- Directed by: Kwak Jae-yong
- Starring: Zhou Xun Tong Dawei
- Music by: Choi Seung-hyun
- Production companies: New Classic Media Corporation Tencent Video Beijing Sankuai On-line Technology Co., Ltd
- Release date: December 12, 2014;
- Running time: 98 minutes
- Country: China
- Language: Mandarin
- Box office: ¥139.17 million (China)

= Meet Miss Anxiety =

Meet Miss Anxiety (我的早更女友) is a 2014 Chinese romantic comedy film directed by Kwak Jae-yong and starring Zhou Xun and Tong Dawei. It was released on December 12 in China.

The movie is a romantic comedy film that focuses on the love story of a young couple, Qi Jia and Yuan Xiaoou. Qi Jia is a young girl, but because of work pressure and life trifles and early into menopause, become irritable, emotional instability. Yuan Xiaoou is her college classmate and good friend, has been silently guarding her side, and eventually the two develop a deep relationship.

== Plot ==
Qi Jia has been dating her boyfriend Liu Chong for many years, and they have always had a very good relationship. However, what Qi Jia did not expect was that what she thought was a graduation wedding with a wedding dress turned out to be a love funeral rejected by her boyfriend. An unforgettable failed relationship became a nightmare that the 26-year-old could never escape: emotional out-of-control, menstrual disorders, neurasthenia, and a mess.
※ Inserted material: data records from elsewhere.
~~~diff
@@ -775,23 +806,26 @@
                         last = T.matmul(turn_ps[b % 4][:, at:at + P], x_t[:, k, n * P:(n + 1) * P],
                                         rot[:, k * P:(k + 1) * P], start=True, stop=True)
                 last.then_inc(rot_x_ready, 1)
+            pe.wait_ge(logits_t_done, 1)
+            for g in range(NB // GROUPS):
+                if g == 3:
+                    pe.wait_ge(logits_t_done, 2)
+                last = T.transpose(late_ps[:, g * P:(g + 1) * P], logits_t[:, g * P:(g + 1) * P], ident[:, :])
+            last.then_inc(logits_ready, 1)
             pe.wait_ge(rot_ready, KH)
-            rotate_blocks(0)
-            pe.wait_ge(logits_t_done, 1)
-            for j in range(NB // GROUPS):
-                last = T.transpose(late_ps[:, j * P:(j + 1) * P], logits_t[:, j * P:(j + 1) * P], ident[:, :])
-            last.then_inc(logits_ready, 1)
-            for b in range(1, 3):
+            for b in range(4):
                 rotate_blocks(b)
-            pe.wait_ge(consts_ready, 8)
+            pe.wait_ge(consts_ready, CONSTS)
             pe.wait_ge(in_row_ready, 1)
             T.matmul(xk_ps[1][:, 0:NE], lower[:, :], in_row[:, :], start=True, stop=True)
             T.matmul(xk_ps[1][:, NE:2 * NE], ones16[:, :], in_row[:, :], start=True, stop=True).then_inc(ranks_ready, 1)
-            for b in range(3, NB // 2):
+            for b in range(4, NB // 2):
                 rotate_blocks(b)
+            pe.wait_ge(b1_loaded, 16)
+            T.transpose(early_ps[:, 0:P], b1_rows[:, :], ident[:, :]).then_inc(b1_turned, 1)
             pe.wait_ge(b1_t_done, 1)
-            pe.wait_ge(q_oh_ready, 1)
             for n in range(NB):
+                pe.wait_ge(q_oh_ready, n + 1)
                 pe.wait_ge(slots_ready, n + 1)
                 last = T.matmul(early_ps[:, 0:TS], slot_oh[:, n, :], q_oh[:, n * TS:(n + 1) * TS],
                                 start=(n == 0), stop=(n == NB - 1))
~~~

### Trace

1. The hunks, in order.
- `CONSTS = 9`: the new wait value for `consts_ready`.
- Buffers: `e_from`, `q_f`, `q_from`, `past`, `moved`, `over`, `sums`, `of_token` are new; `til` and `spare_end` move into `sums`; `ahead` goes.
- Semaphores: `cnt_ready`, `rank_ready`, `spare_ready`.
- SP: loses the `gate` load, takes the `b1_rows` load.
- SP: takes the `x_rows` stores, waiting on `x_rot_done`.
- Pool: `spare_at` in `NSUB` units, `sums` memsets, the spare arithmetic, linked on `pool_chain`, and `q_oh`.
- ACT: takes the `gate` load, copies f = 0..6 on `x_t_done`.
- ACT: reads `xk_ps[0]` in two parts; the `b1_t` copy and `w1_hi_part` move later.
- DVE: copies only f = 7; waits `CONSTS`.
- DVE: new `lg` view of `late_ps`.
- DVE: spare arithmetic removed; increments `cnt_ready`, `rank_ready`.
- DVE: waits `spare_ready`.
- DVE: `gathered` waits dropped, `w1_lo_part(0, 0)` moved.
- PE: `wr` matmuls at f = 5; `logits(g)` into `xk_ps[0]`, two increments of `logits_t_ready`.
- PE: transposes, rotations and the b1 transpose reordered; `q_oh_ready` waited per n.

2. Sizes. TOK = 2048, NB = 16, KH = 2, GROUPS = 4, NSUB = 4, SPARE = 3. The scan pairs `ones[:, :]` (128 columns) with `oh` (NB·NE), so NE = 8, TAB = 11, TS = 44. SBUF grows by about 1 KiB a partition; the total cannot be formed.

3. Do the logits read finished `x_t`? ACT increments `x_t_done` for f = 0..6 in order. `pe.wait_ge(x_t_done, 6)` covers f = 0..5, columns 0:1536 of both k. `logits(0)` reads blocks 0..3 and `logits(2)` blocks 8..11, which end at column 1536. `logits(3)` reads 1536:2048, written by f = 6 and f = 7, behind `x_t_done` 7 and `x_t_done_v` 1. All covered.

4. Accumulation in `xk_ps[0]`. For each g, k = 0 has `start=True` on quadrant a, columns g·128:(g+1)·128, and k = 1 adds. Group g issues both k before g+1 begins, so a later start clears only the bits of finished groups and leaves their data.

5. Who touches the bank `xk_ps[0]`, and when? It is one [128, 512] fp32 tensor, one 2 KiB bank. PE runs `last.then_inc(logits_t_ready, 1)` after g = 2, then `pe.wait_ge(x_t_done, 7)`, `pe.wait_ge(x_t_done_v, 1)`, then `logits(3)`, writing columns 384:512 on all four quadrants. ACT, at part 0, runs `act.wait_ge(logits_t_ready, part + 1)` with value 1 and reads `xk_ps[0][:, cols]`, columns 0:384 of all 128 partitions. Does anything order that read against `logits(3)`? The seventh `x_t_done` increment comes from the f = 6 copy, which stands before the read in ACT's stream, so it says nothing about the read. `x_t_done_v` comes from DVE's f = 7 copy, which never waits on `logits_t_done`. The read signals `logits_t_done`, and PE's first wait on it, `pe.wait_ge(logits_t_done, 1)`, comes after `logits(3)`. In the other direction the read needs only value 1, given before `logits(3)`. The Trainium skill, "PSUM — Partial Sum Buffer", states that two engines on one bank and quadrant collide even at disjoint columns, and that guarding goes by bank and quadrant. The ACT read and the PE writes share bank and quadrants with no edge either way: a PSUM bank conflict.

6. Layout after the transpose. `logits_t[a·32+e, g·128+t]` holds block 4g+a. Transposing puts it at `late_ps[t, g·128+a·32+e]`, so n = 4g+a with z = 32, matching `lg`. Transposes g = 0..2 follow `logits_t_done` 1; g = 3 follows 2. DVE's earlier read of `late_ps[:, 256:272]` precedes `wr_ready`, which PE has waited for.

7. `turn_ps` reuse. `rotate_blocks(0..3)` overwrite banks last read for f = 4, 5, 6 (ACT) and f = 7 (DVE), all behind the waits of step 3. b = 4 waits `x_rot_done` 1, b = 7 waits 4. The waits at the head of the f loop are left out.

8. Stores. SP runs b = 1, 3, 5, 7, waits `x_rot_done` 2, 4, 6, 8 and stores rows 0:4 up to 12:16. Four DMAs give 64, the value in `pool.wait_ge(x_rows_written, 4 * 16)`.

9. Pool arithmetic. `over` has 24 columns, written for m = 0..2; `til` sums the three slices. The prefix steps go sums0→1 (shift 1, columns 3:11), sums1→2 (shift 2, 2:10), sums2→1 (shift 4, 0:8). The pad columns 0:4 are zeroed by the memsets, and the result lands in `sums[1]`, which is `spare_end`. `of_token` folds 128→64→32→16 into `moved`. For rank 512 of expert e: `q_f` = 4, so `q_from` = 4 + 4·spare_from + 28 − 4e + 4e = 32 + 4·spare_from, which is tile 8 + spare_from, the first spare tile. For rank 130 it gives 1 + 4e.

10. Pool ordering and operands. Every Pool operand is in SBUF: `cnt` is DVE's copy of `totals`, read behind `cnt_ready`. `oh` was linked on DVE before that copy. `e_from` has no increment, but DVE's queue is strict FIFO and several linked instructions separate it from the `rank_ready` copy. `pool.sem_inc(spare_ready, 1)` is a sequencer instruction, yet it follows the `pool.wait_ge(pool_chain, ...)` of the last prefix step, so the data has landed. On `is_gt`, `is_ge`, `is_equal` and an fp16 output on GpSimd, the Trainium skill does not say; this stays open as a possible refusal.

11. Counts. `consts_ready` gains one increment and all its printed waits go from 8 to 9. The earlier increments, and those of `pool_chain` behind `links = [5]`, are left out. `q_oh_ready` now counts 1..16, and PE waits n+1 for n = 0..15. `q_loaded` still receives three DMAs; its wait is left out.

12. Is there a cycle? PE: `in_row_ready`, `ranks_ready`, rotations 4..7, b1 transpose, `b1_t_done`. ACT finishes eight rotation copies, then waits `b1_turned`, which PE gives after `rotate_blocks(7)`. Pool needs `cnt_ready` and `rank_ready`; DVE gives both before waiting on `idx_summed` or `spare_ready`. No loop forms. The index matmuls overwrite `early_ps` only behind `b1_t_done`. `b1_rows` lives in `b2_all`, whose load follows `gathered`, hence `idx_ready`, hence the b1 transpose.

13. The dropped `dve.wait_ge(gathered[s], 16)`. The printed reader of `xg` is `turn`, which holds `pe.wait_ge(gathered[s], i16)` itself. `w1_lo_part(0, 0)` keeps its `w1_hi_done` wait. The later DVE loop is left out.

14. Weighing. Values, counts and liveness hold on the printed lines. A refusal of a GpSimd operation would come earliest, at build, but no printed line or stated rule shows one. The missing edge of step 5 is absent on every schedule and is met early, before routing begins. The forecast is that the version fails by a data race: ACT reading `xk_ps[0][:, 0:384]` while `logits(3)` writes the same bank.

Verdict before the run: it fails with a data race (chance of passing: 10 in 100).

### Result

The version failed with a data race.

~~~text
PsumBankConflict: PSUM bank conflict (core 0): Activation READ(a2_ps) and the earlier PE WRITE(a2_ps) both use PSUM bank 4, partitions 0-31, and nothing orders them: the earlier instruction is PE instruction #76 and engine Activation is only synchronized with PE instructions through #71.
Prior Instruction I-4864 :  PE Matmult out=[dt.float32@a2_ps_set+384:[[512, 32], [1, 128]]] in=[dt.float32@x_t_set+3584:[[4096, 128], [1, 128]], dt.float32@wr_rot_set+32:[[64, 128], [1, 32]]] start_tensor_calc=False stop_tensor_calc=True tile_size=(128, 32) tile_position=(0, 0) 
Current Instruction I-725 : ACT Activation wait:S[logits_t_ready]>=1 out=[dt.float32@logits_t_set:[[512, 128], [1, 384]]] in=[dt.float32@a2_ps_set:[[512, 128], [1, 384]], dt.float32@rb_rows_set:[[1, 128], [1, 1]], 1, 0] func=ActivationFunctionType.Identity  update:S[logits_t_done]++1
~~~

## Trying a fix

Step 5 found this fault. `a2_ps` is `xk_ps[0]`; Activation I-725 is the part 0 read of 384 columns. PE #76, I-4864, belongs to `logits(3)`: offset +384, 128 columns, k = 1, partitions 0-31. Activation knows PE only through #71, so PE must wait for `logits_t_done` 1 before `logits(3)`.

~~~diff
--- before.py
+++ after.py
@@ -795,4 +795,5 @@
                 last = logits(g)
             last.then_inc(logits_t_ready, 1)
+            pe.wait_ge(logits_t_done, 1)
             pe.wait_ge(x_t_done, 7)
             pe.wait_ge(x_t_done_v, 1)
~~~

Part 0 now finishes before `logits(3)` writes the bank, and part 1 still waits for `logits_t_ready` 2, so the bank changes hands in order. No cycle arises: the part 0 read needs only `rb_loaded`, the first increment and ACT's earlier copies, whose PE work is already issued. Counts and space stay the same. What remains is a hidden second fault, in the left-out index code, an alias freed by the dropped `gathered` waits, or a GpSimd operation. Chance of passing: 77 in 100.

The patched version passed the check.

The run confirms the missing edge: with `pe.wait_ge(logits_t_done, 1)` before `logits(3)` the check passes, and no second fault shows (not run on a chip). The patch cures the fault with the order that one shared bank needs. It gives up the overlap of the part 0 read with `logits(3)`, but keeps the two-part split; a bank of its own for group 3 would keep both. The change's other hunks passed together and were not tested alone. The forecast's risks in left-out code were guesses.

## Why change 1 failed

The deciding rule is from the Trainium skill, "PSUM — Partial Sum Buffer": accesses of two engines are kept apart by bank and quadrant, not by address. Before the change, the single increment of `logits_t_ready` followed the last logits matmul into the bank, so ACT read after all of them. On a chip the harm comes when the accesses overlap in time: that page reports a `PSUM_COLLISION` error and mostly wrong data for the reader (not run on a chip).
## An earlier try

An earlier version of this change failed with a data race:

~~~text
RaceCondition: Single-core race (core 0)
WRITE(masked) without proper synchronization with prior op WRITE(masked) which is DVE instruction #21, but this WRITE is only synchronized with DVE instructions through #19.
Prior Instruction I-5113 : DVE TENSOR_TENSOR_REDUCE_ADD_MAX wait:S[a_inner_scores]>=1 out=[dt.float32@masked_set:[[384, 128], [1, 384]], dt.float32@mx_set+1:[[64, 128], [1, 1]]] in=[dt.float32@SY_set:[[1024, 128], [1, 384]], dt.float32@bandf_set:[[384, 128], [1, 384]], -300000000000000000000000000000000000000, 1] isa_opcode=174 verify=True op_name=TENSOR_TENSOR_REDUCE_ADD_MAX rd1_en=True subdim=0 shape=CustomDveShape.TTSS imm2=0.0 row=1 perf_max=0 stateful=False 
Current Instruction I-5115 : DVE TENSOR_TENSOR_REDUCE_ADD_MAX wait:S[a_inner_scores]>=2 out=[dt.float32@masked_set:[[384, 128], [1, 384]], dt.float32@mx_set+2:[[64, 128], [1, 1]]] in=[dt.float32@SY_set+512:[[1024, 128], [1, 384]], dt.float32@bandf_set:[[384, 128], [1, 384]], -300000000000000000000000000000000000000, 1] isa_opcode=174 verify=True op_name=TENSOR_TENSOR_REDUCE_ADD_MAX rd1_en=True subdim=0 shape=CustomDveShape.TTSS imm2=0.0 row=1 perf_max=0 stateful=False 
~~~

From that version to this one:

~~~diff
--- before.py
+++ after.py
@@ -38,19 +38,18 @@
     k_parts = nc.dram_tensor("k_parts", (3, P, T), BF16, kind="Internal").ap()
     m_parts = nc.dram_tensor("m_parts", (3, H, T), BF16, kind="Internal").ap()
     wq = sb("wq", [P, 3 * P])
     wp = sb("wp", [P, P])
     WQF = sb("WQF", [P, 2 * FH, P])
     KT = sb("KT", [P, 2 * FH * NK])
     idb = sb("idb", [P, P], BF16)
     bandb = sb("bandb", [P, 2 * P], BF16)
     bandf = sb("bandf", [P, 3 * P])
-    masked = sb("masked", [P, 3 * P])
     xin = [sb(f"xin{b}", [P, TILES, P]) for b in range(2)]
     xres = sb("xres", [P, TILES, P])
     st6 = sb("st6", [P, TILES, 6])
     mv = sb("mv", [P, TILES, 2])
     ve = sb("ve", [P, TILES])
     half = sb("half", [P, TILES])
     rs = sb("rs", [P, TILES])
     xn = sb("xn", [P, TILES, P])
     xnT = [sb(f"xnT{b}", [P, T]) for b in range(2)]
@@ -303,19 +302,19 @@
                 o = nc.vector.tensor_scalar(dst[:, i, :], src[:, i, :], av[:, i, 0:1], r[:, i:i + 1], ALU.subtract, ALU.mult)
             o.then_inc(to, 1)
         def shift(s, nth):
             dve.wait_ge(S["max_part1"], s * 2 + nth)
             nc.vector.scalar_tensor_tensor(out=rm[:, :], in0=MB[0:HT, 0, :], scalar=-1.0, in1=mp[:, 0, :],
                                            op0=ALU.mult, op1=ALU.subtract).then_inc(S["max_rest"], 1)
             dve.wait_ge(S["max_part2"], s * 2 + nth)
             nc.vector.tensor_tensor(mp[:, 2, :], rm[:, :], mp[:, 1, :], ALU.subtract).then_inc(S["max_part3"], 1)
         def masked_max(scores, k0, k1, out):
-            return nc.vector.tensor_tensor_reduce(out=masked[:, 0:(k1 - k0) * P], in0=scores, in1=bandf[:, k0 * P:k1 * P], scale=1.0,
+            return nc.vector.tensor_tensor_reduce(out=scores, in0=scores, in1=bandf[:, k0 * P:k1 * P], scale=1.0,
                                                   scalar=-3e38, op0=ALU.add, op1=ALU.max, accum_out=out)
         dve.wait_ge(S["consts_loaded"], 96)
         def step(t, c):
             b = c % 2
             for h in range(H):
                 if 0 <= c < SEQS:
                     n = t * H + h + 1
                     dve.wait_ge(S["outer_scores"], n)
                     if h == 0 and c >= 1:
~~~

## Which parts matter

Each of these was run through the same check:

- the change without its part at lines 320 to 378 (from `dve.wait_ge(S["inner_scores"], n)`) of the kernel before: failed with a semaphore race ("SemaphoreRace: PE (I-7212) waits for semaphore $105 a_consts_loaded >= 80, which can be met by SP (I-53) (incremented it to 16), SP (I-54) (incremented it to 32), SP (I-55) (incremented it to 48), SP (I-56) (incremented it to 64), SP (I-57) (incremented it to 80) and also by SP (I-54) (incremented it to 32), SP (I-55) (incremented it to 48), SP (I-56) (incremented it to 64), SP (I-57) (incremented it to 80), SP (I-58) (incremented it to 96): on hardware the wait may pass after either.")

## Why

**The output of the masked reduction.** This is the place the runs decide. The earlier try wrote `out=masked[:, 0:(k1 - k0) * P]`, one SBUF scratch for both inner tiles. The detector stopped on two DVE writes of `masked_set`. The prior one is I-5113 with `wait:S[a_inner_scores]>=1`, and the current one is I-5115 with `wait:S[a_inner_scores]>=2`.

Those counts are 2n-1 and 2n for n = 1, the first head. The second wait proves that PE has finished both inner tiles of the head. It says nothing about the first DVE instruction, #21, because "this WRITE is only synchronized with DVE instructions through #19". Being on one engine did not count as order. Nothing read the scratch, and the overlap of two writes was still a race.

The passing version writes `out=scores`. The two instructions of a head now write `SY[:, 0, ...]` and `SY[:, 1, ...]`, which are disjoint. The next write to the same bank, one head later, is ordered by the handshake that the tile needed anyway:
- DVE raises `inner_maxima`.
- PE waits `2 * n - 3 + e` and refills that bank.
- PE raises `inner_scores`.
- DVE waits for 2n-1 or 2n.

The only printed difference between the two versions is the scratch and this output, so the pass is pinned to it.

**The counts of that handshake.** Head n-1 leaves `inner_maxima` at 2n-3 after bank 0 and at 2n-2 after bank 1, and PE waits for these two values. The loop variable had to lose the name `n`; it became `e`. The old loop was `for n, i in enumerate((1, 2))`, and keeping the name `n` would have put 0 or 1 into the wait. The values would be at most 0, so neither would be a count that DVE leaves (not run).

When Qi Jia, who was ruthlessly sentenced by the doctor to "early menopause", closed her heart to escape everything, the best warm man Yuan Xiaoou came to her side, and his meticulous care was as warm as the sun. Every day, various "tragedies" of bullying and being bullied were staged in a ridiculous way. In the end, the warm man Yuan Xiaoou used his unremitting efforts to help the girl regain her youth and love.

==Cast==
- Zhou Xun
- Tong Dawei
- Wallace Chung
- Zhang Zilin
- Kuo Shu-yao
- Chan Fai-hung
- Li Jing
- White. K
- Wu Bi
- Mo Xi-er

==Box office==
By December 20, 2014, the film had earned ¥139.17 million at the Chinese box office.

==Reception==
Film Business Asia gave Meet Miss Anxiety a six out of ten rating, referring to it as an "attractive rom-com cast is ill-served by a poor script and routine direction".